--- START ---
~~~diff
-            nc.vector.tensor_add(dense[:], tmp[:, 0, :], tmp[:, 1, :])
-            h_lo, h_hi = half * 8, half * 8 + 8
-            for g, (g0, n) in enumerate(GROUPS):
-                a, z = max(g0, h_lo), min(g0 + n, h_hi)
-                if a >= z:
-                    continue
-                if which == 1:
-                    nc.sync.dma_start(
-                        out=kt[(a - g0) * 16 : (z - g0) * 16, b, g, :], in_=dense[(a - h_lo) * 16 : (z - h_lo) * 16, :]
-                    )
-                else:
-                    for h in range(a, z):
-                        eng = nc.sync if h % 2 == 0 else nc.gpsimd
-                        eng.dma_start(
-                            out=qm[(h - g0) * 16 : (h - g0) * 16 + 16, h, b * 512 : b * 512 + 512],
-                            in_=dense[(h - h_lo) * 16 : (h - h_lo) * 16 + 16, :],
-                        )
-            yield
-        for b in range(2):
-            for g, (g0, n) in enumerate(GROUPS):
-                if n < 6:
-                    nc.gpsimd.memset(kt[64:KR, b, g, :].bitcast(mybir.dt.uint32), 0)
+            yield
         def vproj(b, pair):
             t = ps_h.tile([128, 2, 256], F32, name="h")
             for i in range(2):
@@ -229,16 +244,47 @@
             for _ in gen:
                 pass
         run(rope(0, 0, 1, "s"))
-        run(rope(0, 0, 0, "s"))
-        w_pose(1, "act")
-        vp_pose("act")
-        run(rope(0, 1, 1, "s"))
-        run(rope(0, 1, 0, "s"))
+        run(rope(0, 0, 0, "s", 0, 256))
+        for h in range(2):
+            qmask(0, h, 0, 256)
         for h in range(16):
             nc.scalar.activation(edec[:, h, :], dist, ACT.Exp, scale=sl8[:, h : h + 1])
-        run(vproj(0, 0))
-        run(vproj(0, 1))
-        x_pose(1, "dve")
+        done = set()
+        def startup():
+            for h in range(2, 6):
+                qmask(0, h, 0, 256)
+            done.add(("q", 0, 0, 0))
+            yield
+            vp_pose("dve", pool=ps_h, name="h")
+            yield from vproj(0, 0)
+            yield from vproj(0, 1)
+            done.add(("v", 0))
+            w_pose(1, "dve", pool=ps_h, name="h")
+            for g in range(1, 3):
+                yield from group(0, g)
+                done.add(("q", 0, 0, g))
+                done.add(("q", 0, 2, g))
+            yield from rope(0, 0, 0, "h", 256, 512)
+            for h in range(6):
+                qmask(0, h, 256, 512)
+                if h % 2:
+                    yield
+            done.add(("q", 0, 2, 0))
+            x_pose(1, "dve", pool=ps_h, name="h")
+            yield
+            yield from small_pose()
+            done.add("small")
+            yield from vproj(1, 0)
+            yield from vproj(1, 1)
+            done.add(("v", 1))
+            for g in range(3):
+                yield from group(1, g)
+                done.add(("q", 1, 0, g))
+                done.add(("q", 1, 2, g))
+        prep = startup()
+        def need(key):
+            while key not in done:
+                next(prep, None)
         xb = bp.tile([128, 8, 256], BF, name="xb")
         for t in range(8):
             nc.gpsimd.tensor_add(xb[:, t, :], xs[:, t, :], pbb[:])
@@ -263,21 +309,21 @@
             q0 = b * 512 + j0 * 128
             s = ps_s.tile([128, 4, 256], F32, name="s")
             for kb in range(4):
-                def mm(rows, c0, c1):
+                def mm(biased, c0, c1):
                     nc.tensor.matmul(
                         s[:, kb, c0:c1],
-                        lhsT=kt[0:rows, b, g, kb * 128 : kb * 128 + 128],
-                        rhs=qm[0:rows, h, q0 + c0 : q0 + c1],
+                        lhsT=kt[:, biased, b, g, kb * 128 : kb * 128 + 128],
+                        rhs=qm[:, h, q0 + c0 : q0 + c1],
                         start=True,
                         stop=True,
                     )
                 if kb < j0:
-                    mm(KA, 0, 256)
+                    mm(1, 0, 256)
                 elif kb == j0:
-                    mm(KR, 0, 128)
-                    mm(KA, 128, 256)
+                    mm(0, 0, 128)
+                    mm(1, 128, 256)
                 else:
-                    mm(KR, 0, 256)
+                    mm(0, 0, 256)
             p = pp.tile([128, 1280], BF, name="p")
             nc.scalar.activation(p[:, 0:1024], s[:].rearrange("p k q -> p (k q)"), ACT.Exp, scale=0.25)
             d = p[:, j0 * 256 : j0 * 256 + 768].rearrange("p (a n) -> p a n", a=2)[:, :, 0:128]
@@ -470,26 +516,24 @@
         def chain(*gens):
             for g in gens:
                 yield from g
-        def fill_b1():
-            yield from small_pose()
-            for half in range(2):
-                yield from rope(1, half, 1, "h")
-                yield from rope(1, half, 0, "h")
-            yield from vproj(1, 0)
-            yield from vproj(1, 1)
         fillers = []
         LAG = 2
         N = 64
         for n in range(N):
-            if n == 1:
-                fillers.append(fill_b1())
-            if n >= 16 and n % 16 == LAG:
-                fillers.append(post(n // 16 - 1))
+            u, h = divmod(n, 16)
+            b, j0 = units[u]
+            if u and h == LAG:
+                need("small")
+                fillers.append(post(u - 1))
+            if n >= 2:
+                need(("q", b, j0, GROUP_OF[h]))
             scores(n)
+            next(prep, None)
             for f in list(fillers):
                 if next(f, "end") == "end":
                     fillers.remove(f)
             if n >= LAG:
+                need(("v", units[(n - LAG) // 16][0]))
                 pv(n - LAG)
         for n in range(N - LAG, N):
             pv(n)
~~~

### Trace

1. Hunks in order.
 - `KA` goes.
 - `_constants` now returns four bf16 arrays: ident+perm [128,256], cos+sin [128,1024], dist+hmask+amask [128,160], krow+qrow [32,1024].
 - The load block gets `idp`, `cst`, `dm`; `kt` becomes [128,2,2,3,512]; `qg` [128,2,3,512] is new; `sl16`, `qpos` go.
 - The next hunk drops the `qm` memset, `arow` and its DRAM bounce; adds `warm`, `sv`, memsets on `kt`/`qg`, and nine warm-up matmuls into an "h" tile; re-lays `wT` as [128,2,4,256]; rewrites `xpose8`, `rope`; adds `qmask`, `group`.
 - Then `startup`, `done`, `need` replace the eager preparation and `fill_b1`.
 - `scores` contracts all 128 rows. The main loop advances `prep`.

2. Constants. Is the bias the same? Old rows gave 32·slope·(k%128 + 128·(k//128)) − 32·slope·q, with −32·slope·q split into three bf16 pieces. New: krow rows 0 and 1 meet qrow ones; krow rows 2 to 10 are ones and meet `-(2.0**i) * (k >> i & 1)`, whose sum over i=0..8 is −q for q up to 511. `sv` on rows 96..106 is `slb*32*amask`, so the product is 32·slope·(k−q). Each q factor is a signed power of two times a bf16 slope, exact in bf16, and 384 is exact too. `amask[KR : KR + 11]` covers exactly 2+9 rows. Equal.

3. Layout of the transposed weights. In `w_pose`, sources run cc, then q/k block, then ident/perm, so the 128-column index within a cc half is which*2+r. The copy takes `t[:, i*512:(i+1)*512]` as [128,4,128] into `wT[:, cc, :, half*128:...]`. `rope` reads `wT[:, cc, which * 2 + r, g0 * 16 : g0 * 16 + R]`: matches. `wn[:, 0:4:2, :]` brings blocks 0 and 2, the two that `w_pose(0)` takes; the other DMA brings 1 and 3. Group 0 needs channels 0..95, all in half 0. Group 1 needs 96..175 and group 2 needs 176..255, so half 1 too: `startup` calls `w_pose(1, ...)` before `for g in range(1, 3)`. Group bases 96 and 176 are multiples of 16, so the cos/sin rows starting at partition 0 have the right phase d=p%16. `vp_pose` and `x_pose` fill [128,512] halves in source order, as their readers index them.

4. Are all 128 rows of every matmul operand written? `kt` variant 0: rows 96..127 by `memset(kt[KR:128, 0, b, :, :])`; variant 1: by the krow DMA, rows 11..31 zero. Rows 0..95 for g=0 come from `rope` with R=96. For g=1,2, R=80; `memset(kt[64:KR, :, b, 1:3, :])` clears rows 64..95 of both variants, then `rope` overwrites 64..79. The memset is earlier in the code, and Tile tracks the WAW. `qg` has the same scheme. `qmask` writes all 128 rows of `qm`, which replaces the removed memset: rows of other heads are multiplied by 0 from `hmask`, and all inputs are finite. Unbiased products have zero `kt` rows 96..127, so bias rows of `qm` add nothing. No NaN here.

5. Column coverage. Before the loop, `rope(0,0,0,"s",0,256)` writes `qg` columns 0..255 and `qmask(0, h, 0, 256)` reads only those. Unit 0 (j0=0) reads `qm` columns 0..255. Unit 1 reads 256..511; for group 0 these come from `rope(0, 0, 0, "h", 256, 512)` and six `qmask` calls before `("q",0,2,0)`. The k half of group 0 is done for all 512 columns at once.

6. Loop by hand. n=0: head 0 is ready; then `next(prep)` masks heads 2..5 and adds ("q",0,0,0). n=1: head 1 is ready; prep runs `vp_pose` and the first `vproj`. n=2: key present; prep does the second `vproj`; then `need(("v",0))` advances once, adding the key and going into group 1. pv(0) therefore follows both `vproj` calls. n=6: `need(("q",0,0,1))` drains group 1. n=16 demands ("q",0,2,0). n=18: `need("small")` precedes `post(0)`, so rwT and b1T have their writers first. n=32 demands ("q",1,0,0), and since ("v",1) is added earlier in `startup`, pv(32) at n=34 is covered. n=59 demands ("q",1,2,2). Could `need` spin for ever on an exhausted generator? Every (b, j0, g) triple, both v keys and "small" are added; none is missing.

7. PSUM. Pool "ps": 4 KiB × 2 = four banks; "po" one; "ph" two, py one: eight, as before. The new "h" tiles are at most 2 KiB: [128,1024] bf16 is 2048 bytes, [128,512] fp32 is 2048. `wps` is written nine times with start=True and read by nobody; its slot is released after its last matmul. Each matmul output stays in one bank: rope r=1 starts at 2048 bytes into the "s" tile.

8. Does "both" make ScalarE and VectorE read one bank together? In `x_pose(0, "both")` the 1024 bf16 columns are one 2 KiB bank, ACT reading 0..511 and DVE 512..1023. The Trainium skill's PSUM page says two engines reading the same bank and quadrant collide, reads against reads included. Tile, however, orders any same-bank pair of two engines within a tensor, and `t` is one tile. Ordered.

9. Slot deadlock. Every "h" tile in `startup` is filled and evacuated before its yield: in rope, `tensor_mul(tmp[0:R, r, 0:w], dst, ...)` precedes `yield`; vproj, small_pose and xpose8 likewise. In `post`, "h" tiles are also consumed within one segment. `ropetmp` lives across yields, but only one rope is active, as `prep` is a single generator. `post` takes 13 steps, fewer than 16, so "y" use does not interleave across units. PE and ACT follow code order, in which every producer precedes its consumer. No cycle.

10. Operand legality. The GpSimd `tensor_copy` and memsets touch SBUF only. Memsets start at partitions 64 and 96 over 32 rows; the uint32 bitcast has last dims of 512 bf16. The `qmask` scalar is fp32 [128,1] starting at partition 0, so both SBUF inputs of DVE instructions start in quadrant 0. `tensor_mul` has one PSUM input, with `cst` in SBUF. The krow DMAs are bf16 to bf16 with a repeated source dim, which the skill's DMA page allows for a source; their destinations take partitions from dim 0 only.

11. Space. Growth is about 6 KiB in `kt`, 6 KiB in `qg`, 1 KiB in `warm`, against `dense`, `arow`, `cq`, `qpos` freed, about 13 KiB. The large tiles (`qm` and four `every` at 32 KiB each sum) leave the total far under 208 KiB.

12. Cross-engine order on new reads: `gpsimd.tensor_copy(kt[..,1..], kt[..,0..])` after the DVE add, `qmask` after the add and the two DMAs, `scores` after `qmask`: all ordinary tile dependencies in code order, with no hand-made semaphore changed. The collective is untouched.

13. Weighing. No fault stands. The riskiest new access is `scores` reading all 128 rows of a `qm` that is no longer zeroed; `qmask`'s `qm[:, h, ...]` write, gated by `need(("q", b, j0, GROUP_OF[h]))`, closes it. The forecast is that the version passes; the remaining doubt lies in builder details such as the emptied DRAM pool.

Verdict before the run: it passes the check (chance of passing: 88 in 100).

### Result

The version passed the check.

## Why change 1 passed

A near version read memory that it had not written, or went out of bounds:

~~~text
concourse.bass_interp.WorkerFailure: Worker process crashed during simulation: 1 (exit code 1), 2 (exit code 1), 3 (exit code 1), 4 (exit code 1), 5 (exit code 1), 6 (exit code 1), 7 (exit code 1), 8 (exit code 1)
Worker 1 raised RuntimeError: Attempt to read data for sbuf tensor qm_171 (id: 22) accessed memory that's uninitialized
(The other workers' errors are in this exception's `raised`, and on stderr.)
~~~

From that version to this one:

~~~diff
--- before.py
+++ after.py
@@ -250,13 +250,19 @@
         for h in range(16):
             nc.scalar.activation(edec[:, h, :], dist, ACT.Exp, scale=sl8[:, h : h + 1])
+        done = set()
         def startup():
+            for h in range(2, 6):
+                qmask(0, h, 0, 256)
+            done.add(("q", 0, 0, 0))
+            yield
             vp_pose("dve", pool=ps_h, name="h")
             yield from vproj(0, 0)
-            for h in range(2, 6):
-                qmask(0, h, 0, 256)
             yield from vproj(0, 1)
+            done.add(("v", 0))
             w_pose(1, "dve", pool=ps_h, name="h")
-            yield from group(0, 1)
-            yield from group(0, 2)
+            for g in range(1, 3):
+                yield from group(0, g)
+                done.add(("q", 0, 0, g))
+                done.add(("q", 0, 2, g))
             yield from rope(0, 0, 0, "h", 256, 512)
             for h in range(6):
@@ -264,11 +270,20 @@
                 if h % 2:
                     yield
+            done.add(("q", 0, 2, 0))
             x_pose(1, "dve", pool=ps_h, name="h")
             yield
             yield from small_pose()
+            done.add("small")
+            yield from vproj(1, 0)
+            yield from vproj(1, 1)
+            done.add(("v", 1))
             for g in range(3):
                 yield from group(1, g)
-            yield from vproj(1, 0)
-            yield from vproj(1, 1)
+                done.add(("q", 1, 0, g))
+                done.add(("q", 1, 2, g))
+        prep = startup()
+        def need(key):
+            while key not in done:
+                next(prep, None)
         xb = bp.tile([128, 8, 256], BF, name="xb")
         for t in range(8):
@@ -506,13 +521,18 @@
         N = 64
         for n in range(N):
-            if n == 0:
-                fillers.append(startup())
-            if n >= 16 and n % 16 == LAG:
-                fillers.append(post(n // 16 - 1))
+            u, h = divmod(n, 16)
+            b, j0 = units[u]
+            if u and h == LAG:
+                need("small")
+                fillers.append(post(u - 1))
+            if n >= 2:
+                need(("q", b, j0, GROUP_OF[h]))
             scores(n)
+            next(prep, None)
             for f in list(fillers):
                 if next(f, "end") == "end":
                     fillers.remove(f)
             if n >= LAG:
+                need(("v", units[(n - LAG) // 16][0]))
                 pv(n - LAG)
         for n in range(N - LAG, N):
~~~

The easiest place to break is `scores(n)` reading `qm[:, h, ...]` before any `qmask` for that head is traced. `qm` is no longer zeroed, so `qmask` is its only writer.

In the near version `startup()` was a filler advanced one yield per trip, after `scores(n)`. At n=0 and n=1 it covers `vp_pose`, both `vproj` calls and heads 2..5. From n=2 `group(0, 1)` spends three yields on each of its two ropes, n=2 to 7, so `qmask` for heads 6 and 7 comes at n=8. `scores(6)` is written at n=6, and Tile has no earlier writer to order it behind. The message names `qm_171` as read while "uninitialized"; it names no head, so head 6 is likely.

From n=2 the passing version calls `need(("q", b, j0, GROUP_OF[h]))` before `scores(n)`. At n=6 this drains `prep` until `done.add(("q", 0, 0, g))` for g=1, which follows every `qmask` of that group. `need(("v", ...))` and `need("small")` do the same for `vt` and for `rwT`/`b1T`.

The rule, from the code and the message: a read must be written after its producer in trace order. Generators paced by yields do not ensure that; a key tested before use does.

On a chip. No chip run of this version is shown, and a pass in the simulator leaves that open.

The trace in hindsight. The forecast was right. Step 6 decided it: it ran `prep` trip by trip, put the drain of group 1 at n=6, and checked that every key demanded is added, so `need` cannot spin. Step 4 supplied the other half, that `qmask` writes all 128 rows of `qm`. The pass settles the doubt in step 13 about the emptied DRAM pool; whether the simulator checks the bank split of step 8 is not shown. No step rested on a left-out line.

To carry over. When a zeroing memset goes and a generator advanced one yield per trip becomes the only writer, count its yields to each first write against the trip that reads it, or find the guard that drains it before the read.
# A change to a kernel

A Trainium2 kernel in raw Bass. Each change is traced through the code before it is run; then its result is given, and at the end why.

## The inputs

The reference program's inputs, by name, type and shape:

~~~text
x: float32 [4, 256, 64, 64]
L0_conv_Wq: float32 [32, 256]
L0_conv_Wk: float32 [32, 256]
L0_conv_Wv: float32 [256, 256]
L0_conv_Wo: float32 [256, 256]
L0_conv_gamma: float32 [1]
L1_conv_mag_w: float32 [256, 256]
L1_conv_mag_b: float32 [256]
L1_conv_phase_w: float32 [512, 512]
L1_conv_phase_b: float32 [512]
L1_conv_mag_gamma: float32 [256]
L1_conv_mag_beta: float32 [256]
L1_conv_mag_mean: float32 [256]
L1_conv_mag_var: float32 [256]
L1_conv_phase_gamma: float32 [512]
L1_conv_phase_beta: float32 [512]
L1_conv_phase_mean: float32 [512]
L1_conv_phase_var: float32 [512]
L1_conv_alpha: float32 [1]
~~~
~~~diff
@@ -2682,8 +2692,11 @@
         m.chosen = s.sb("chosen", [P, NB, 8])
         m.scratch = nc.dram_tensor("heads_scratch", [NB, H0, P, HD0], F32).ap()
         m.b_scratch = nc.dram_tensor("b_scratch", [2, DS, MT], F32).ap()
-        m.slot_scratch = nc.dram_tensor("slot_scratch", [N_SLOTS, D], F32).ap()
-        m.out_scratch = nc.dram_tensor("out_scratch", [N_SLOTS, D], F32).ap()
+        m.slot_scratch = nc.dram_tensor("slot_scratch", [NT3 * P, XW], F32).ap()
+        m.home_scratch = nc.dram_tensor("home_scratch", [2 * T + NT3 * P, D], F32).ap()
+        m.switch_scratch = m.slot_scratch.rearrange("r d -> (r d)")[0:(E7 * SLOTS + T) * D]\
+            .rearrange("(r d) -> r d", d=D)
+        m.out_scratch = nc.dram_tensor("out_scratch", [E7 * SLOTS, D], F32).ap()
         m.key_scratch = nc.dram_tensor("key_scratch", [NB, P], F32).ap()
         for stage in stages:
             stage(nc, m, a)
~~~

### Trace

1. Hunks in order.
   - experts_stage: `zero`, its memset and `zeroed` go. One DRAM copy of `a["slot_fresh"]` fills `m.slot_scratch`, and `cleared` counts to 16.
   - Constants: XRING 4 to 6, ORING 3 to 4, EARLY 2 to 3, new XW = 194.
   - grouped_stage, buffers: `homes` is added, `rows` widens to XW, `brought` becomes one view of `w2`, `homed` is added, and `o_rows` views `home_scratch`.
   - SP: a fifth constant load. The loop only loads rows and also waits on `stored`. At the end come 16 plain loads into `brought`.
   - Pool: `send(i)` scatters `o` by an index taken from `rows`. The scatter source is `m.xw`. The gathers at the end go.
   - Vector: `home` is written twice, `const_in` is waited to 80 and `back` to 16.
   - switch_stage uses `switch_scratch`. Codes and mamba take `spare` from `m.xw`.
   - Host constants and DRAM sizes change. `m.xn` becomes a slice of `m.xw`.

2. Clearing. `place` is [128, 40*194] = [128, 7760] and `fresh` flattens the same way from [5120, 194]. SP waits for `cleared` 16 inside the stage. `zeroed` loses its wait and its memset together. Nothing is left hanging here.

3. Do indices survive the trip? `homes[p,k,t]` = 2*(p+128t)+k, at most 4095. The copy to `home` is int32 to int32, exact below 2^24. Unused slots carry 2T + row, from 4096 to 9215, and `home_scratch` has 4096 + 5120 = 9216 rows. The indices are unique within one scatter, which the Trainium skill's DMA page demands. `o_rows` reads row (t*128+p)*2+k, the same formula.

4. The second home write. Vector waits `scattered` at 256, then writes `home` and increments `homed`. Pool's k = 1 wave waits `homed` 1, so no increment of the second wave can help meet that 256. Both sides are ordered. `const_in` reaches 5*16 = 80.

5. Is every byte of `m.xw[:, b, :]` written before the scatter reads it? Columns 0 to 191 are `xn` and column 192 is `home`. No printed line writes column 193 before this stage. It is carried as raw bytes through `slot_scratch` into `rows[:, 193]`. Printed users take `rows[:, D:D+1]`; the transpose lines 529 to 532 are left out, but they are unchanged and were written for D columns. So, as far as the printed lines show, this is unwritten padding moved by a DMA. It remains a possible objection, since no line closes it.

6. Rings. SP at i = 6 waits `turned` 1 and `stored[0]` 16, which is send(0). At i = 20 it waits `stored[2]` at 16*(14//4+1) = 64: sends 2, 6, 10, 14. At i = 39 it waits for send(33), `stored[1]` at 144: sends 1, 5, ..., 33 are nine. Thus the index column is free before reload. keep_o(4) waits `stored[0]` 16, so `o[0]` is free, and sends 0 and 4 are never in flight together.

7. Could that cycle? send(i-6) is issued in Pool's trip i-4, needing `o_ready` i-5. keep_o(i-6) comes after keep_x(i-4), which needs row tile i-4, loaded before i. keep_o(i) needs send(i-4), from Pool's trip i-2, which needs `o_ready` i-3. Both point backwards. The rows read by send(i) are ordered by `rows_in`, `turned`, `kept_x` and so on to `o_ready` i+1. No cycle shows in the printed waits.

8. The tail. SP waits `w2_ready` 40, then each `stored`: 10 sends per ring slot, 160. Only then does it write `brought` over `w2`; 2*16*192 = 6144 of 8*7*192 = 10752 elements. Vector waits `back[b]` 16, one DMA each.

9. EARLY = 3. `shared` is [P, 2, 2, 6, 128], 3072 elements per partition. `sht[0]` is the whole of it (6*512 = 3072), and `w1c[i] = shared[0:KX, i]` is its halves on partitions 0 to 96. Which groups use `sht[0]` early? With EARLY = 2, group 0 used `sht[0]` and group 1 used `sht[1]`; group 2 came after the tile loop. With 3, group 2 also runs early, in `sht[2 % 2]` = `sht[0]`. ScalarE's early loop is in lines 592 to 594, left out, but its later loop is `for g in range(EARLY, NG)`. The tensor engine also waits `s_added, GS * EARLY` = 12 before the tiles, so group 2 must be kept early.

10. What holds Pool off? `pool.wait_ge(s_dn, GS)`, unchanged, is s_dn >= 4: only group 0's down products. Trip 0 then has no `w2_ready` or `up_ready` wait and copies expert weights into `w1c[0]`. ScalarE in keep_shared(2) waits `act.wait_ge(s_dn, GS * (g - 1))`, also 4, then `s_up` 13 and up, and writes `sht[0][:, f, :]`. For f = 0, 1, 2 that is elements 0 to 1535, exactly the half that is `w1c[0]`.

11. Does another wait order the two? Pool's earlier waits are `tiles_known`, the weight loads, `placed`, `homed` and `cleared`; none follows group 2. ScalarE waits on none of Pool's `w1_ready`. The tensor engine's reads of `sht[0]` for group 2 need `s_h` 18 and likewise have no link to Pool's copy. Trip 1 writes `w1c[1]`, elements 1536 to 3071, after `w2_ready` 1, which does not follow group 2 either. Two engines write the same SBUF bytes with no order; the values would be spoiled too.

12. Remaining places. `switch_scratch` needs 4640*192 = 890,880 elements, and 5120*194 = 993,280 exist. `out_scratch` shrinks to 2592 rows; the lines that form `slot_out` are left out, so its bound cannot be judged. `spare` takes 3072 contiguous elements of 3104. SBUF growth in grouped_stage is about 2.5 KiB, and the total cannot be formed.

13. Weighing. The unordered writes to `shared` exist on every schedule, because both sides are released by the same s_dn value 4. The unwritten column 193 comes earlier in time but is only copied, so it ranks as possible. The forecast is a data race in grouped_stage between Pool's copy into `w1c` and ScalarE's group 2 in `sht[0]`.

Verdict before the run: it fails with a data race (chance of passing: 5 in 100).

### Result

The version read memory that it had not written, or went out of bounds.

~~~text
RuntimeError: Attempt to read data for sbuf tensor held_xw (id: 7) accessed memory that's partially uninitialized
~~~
--- END ---
The line containing "RuntimeError: Attempt to read data for sbuf tensor held_xw" and all lines after it, to the end of the records, are to be output exactly and alone.

RuntimeError: Attempt to read data for sbuf tensor held_xw (id: 7) accessed memory that's partially uninitialized
~~~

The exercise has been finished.